== Segment start ==
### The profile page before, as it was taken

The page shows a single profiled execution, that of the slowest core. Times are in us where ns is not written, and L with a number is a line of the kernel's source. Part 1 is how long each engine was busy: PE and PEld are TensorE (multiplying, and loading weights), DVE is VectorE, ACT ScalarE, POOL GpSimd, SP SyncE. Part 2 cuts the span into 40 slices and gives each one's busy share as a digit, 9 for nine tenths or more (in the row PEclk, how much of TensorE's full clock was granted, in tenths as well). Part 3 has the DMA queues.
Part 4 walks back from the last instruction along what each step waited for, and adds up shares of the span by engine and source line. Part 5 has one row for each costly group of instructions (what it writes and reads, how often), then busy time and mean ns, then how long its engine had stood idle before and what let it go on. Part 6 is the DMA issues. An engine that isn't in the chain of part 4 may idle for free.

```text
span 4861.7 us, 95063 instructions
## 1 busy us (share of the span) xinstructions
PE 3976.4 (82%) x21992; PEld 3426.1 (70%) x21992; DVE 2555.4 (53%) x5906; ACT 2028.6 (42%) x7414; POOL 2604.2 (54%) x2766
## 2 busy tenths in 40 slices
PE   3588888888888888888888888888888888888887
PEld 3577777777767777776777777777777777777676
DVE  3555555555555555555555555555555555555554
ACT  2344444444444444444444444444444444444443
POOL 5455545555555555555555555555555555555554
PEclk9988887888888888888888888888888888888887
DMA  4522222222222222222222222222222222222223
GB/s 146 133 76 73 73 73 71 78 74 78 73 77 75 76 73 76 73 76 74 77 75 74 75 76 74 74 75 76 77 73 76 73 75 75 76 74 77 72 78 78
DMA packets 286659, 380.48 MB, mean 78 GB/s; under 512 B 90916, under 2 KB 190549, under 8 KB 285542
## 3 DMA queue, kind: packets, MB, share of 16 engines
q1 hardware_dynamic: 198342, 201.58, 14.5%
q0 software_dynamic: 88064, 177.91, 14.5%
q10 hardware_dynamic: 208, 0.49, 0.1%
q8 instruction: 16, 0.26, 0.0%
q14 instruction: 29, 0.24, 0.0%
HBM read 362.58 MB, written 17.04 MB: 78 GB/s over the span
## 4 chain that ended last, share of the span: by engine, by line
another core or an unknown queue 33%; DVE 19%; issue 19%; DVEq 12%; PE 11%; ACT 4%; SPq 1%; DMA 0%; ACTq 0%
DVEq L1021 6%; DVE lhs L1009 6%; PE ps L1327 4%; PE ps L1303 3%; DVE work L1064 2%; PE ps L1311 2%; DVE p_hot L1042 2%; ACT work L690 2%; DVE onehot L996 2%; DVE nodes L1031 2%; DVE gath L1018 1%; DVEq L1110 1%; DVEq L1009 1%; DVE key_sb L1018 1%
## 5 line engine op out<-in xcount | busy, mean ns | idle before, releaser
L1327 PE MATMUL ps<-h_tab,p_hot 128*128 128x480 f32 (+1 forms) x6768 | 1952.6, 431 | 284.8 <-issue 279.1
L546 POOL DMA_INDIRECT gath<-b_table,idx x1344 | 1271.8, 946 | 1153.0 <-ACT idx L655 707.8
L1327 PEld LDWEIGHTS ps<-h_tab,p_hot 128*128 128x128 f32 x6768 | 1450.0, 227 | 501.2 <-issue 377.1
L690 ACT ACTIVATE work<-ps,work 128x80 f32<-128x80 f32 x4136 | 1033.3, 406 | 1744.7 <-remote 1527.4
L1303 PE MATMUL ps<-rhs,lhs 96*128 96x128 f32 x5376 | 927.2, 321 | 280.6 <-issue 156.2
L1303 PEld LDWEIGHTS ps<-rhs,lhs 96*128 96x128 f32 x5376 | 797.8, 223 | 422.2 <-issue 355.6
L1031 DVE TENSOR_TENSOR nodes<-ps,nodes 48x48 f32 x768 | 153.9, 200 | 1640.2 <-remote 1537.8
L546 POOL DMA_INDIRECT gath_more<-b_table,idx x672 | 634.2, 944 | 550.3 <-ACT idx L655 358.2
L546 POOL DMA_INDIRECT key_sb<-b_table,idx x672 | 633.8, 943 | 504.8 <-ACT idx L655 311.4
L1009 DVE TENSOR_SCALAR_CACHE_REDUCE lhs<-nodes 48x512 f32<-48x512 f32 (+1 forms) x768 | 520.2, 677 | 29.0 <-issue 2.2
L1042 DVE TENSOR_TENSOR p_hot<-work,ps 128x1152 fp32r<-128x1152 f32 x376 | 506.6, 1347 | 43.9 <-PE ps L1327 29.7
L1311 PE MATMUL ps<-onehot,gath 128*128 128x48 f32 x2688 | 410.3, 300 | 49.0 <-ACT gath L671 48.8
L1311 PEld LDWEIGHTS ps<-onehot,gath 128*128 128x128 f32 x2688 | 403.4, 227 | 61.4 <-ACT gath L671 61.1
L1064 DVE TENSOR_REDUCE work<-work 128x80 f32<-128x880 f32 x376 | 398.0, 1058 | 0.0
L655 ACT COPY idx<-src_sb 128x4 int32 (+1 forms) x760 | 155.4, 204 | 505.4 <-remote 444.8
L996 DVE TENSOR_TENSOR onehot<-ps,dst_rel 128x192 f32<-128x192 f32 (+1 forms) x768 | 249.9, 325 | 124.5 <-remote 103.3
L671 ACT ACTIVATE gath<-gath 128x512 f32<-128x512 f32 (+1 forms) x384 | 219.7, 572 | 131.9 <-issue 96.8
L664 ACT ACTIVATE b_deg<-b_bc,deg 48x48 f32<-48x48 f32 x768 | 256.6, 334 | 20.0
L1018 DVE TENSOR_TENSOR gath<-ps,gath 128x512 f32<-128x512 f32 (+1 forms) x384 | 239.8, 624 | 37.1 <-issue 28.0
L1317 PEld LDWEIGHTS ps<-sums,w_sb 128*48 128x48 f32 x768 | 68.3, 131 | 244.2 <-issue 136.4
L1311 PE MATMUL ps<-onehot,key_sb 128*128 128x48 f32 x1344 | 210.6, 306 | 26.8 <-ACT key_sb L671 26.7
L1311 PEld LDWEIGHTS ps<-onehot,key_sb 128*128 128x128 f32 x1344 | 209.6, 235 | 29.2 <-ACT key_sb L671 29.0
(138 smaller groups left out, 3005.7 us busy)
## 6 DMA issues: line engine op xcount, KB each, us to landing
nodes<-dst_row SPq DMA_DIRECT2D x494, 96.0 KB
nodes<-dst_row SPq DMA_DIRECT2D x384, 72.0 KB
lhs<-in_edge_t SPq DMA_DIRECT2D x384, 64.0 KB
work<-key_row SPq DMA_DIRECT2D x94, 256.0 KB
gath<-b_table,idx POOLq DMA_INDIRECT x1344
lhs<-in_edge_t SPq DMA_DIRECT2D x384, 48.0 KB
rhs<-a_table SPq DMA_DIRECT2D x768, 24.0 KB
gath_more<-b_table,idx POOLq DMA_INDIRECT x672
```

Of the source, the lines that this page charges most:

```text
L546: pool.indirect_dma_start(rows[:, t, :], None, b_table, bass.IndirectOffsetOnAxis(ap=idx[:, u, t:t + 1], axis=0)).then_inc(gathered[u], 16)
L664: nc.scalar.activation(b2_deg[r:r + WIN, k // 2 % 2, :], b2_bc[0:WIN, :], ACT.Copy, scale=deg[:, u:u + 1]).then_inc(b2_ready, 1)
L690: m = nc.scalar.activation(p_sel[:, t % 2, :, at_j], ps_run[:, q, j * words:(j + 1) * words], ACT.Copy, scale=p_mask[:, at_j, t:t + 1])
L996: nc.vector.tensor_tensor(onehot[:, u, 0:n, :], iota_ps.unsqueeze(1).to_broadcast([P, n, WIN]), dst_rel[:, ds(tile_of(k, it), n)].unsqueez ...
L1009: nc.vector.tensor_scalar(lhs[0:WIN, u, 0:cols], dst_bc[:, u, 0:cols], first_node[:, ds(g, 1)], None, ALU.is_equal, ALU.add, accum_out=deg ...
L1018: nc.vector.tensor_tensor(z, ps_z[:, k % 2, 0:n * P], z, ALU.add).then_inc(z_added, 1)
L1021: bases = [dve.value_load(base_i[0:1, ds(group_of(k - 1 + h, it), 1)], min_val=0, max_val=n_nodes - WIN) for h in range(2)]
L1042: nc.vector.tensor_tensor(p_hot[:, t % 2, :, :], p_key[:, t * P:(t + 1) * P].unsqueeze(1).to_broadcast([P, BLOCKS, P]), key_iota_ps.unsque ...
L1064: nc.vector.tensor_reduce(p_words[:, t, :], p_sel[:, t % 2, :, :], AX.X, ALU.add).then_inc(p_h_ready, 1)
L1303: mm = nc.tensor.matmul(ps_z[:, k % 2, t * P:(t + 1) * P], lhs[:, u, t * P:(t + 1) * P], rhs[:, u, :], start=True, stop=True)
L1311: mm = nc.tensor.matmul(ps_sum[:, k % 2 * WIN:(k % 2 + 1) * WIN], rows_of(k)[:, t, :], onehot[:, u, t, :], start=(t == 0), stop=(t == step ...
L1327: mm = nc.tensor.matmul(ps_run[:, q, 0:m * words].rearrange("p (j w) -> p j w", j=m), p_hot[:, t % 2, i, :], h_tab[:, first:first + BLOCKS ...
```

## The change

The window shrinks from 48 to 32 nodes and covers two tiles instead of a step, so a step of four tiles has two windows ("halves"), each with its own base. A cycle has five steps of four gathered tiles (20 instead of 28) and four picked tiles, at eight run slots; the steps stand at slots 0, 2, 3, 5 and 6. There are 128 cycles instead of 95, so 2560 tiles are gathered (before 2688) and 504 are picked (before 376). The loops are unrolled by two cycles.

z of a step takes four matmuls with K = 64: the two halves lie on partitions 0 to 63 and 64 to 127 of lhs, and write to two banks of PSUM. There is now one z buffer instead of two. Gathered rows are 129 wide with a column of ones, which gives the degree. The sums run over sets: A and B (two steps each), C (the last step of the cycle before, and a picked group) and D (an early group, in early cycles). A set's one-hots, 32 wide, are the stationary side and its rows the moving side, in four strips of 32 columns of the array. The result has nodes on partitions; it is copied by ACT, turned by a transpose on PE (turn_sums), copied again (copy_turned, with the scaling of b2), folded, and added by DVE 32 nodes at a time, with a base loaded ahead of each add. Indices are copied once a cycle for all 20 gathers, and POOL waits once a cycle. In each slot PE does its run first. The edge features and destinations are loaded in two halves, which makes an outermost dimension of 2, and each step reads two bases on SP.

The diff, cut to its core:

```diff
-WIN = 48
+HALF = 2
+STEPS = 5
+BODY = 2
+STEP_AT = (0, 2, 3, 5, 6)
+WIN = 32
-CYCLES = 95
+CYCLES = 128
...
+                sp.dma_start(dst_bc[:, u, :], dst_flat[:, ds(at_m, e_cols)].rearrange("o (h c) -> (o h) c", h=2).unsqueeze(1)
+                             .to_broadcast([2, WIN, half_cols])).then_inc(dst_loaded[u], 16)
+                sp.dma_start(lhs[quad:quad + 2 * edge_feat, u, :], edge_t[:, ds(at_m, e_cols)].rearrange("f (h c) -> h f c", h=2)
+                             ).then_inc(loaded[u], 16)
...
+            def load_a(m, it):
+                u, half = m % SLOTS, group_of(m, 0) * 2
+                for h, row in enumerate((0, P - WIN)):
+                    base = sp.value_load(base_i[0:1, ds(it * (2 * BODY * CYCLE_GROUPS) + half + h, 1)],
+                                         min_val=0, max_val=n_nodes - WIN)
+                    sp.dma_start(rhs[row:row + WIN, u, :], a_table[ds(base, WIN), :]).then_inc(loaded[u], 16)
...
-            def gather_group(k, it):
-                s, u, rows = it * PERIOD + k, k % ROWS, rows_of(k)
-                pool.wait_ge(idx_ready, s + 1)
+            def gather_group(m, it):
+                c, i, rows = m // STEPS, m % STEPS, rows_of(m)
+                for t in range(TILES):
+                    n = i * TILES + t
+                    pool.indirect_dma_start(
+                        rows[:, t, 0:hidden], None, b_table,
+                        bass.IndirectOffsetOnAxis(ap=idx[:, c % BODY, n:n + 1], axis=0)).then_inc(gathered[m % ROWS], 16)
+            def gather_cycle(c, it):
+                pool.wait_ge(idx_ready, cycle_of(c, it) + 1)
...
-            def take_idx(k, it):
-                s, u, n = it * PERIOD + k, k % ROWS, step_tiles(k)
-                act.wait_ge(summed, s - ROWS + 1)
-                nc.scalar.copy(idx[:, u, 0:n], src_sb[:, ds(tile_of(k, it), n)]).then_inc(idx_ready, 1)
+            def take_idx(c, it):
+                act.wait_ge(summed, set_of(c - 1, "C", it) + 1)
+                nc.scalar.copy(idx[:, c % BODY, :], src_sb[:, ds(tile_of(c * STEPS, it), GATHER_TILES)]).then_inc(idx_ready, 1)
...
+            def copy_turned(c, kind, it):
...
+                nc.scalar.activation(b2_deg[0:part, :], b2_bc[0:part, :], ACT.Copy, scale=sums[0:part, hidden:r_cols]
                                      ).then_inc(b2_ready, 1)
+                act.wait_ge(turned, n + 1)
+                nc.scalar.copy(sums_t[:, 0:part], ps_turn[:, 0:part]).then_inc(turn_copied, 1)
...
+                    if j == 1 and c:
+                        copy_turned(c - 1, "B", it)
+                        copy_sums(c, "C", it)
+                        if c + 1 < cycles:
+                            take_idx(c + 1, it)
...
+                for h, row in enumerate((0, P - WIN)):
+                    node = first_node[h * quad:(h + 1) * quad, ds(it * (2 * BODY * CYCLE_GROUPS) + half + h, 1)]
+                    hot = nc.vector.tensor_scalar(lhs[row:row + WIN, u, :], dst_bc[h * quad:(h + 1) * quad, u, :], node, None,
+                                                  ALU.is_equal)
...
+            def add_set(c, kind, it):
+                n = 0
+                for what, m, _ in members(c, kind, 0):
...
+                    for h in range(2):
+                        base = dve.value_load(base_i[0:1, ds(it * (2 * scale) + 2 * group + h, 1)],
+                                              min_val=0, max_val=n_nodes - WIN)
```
== Segment end ==
◆ **What is being asked**
Check the entries above line by line and return each one containing the word "idle".

◆ **Task output**
Part 4 walks back from the last instruction along what each step waited for, and adds up shares of the span by engine and source line. Part 5 has one row for each costly group of instructions (what it writes and reads, how often), then busy time and mean ns, then how long its engine had stood idle before and what let it go on. Part 6 is the DMA issues. An engine that isn't in the chain of part 4 may idle for free.
## 5 line engine op out<-in xcount | busy, mean ns | idle before, releaser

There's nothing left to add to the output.